Body dysmorphic disorder (BDD) is a serious illness in which a person is excessively concerned with their appearance, or minor or imaginary physical flaws in the body. Most of us are concerned about our appearance at times or are dissatisfied with some aspect of our appearance, but these concerns rarely affect our daily lives, such as whether we go to work or school. People with BDD constantly check their appearance in the mirror, try to conceal their perceived flaws, or worry about it for at least an hour a day, and this worry interferes with their life in some way. Women with BDD may be concerned about any aspect of their body, such as acne or another skin problem, a scar, or the size and shape of their breasts.
Among the symptoms of BDD are:
Being preoccupied with minor or imaginary physical flaws that are usually invisible to others
Having a strong conviction that you have a flaw in your appearance that causes you to be ugly or deformed
Having a lot of anxiety and stress about the perceived flaw, and devoting a lot of time to it
Picking at skin all the time
Checking your appearance in the mirror and grooming yourself excessively
Keeping the perceived flaw hidden
Constantly comparing your appearance to others to the point where it becomes your primary focus or concern
Constantly seeking reassurance from others about your appearance and not believing them when they pass a compliment to you
Getting cosmetic surgery done but being dissatisfied with the results
People with BDD may struggle for some time before coming forward and seeking help to avoid appearing vain or not being taken seriously by their healthcare provider. Even so, they frequently disclose their concerns to a healthcare professional other than a psychiatrist or other mental health provider, such as a dermatologist, reconstructive surgeon, or dentist.
People with BDD frequently fear judgement from others, even when their level of distress is so severe that it has a negative impact on their quality of life and relationships.
The following criteria must be met in order to be clinically diagnosed with BDD:
Obsession with appearance. Not only must the individual be preoccupied with one or more perceived flaws, but it is also critical to note that the focus of their attention is on a minor flaw, something barely visible or noticed by others, or something non-existent.
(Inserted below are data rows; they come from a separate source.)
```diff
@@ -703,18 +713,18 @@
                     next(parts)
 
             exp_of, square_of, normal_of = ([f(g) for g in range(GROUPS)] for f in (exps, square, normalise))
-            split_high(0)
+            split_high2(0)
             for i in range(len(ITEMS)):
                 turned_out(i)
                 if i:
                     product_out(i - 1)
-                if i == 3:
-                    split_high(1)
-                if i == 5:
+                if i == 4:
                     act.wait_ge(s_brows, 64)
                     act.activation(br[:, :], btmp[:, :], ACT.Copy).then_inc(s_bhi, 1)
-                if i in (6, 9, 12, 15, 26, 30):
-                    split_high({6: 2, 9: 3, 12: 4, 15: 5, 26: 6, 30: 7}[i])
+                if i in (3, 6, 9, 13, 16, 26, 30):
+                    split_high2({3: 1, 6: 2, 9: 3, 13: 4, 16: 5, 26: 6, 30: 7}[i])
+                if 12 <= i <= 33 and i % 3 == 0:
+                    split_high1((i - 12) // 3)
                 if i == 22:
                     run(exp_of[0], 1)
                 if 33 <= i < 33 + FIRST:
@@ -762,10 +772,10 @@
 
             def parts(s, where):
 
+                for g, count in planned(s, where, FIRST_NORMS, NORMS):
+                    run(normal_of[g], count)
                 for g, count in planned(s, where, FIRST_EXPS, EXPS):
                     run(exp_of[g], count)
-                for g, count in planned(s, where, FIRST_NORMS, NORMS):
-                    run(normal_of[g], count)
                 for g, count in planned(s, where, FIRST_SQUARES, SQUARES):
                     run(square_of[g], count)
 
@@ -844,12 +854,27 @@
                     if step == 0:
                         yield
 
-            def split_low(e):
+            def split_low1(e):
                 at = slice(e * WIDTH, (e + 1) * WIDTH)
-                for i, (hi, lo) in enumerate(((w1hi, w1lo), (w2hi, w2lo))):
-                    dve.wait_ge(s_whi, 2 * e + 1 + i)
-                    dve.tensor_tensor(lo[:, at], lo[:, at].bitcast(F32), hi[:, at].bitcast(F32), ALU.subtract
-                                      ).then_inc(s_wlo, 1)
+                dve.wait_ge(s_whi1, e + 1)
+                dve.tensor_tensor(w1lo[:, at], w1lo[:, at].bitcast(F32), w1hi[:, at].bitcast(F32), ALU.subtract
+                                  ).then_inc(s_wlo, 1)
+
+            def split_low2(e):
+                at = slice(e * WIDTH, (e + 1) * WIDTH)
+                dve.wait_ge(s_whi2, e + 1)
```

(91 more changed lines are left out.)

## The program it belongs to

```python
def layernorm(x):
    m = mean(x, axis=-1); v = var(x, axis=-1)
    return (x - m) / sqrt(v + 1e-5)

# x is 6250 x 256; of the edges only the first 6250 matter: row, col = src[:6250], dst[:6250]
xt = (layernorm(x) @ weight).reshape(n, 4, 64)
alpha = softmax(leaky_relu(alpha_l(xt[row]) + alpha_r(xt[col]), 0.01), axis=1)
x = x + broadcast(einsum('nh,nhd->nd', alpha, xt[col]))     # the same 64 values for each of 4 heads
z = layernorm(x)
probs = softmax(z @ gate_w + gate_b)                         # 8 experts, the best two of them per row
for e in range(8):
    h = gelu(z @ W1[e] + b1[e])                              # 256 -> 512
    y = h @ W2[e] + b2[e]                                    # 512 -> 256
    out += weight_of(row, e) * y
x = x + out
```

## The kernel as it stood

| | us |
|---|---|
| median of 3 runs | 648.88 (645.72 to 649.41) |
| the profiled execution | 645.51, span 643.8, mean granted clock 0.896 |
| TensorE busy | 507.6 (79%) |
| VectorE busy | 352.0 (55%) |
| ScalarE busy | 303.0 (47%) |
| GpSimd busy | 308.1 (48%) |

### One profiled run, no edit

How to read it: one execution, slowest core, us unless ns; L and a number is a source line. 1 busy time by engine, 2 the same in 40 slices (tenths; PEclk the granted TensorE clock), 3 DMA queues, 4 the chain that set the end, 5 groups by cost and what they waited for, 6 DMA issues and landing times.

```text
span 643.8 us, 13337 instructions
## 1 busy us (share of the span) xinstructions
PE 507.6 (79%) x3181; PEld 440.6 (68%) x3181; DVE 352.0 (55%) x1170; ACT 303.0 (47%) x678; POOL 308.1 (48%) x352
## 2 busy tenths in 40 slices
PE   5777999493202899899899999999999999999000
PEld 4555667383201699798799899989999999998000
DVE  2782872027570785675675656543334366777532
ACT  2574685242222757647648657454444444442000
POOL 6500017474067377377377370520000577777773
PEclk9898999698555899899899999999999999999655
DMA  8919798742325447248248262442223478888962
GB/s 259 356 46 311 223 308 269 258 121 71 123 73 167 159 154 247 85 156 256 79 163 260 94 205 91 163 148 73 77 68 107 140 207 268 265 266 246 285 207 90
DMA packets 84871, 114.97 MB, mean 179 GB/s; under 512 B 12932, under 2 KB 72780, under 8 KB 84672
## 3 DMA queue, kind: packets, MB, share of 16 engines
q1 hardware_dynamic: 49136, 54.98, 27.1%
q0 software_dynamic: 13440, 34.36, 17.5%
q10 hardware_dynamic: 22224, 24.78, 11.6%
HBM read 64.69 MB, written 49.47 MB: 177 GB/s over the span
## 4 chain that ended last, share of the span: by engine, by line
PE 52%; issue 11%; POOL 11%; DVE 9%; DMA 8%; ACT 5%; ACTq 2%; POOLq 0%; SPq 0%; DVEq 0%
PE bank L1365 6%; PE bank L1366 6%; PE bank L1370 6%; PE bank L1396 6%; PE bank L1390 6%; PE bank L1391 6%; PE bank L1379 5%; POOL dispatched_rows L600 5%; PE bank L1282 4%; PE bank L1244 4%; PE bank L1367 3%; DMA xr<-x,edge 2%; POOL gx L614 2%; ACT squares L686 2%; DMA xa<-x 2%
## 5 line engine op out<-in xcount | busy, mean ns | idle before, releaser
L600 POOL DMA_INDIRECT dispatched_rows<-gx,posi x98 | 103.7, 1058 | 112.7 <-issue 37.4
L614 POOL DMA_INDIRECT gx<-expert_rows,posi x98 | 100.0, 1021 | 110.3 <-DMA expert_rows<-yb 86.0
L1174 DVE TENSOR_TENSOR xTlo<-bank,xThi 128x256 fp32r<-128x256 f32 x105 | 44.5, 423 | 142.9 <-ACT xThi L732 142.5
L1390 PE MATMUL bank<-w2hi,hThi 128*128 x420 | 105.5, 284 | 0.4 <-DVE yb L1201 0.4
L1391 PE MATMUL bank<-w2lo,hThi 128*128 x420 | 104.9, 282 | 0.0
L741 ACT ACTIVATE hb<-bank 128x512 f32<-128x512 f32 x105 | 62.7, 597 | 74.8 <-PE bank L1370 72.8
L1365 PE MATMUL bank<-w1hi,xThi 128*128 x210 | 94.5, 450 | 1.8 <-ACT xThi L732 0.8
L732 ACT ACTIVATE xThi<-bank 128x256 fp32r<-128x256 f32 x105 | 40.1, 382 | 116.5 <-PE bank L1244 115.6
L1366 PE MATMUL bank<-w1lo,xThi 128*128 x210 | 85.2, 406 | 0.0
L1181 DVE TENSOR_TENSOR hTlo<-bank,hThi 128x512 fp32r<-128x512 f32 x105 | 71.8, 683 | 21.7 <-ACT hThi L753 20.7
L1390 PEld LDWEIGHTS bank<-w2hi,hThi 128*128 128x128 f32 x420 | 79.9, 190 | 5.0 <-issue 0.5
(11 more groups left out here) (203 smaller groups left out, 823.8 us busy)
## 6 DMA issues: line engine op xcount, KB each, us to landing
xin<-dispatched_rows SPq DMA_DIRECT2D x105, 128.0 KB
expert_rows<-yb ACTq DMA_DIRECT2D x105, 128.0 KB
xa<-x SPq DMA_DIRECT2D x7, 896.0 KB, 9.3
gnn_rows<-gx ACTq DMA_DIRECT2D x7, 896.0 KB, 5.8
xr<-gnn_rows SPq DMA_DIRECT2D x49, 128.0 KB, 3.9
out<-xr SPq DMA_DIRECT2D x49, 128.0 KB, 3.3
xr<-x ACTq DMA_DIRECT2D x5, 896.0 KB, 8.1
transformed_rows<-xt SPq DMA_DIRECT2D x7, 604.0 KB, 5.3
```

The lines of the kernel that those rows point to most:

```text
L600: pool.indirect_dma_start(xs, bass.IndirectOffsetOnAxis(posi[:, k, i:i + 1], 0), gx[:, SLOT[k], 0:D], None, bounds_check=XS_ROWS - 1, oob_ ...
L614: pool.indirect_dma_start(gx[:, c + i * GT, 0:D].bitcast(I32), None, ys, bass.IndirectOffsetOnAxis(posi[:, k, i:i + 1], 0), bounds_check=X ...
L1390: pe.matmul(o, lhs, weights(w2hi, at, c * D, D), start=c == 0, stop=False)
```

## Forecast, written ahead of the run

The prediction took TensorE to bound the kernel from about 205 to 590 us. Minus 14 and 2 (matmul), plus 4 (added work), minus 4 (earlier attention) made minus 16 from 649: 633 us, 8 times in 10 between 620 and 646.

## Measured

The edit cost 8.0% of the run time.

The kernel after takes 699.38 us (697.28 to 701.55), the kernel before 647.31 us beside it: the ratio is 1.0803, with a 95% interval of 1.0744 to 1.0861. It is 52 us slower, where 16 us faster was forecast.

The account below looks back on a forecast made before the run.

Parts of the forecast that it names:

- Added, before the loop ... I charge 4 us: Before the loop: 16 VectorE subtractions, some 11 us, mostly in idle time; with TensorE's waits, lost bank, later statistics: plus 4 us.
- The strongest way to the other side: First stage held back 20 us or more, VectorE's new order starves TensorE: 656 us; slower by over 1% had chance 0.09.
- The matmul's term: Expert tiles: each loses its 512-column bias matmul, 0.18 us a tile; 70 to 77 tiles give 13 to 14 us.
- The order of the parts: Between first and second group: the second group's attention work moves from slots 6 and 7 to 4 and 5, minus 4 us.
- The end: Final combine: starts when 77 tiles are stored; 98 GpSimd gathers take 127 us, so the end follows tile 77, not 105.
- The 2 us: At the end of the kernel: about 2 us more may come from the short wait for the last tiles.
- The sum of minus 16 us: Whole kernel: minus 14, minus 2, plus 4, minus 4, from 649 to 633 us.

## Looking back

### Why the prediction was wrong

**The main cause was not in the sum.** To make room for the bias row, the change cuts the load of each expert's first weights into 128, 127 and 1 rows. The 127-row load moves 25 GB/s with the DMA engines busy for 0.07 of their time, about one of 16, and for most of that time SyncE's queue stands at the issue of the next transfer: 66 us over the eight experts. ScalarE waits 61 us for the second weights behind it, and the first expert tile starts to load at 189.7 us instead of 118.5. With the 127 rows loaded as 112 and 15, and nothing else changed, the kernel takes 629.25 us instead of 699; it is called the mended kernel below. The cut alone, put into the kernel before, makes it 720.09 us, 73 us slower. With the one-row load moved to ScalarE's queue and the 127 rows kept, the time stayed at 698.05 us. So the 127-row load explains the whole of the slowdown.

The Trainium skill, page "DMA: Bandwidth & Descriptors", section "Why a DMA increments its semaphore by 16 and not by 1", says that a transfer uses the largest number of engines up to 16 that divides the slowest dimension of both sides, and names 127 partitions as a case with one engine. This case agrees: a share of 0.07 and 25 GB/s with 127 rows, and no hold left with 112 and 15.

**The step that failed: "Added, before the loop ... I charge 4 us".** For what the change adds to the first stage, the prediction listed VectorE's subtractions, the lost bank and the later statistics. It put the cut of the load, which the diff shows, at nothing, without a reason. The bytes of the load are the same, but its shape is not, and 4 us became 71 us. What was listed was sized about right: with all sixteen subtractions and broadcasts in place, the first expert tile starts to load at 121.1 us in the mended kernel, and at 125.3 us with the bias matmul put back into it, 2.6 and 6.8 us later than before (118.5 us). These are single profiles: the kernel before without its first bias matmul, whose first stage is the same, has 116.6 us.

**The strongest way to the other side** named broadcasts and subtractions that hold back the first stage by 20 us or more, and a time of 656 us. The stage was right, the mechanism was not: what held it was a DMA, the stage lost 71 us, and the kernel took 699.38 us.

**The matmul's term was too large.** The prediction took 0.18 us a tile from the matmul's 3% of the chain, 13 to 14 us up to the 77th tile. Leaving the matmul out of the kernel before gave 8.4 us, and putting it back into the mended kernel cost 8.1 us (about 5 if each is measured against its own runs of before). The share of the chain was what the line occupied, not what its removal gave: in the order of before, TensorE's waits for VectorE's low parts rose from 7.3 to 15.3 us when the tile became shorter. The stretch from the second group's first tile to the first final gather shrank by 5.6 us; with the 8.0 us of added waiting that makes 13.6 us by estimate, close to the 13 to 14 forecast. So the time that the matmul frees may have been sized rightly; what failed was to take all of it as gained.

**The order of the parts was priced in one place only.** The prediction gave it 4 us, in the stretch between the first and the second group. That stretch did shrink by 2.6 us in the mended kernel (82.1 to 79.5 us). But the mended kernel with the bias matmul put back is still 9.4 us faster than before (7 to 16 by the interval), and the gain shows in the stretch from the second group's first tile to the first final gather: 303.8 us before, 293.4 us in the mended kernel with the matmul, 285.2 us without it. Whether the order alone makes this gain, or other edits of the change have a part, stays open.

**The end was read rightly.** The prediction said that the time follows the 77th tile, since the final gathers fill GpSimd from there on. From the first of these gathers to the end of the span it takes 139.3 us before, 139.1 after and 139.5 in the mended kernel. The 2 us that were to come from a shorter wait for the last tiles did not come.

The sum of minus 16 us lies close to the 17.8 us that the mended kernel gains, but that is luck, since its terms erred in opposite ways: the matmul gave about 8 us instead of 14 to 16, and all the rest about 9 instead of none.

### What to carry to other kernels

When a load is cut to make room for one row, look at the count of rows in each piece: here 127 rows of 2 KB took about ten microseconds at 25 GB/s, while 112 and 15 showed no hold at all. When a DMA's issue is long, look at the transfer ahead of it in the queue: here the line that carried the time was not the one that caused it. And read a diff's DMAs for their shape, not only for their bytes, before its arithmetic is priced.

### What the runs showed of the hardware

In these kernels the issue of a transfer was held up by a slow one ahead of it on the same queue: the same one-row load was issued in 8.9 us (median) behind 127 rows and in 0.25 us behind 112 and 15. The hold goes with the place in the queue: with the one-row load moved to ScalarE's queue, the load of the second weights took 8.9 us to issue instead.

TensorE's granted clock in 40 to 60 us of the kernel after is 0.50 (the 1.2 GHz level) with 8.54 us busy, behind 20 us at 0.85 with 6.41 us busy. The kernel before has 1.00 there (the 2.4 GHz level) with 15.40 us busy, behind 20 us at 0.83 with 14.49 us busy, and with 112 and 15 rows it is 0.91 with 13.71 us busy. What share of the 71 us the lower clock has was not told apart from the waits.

To be considered "preoccupied" with the perceived flaw, the individual would have obsessive thoughts about their flaws for hours on end.
Repetitive behaviour: To "fix" the perceived flaw, the person must engage in repetitive behaviour. The repetitive behaviours are displayed in an attempt to conceal, fix, or respond to the obsessive thought's focus. For example, someone may excessively look in the mirror, pick at their skin, change their clothes, reapply makeup, or seek reassurance from others.
The obsessive thoughts and repetitive behaviours must be clinically significant. In other words, the person's distress must be severe enough to significantly impair their quality of life. These thoughts and behaviours must have a significant impact on a person's social life, occupation (school or work), and other important areas of their life.
Body dysmorphic disorder is easily misdiagnosed; so, a thorough diagnostic assessment by a properly trained clinician is essential to avoid misdiagnosis.
Now put on your thinking hats and think about the following questions for a couple of minutes.
How would you explain the term “body dysmorphic disorder” to your students?
Can you think of some factors that may contribute to body dysmorphic disorder?
Write down your thoughts and discuss them with your students, children, and your colleagues. Listen to their views and compare them with your own. As you listen to others, note how similar or different your views are to others’.